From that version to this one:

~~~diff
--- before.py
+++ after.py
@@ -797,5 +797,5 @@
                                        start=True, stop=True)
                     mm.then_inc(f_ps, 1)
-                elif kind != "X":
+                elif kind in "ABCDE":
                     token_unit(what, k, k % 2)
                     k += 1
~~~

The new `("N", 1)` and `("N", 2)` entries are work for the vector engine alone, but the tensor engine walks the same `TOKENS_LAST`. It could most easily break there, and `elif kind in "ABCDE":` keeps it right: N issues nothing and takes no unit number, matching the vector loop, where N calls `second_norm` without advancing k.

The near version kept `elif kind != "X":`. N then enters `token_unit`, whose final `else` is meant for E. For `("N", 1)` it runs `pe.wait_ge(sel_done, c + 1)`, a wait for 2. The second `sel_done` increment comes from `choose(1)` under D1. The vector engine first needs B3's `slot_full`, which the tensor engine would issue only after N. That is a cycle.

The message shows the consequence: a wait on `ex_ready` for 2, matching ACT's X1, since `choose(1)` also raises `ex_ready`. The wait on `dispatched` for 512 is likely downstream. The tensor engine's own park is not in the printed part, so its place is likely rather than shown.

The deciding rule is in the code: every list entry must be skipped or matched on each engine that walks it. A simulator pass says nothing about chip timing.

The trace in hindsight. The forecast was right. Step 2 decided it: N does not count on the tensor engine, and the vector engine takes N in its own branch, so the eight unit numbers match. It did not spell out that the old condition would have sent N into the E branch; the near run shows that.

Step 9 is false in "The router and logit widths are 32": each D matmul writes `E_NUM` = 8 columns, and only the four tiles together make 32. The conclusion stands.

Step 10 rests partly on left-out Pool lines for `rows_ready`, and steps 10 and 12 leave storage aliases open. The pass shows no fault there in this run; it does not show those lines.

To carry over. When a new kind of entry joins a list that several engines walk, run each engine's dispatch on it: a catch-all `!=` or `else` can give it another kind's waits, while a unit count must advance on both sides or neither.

■ ■ ■

[Required work]: Lines with the word "this": tally them across the material and give only the total.

[Your response]: 2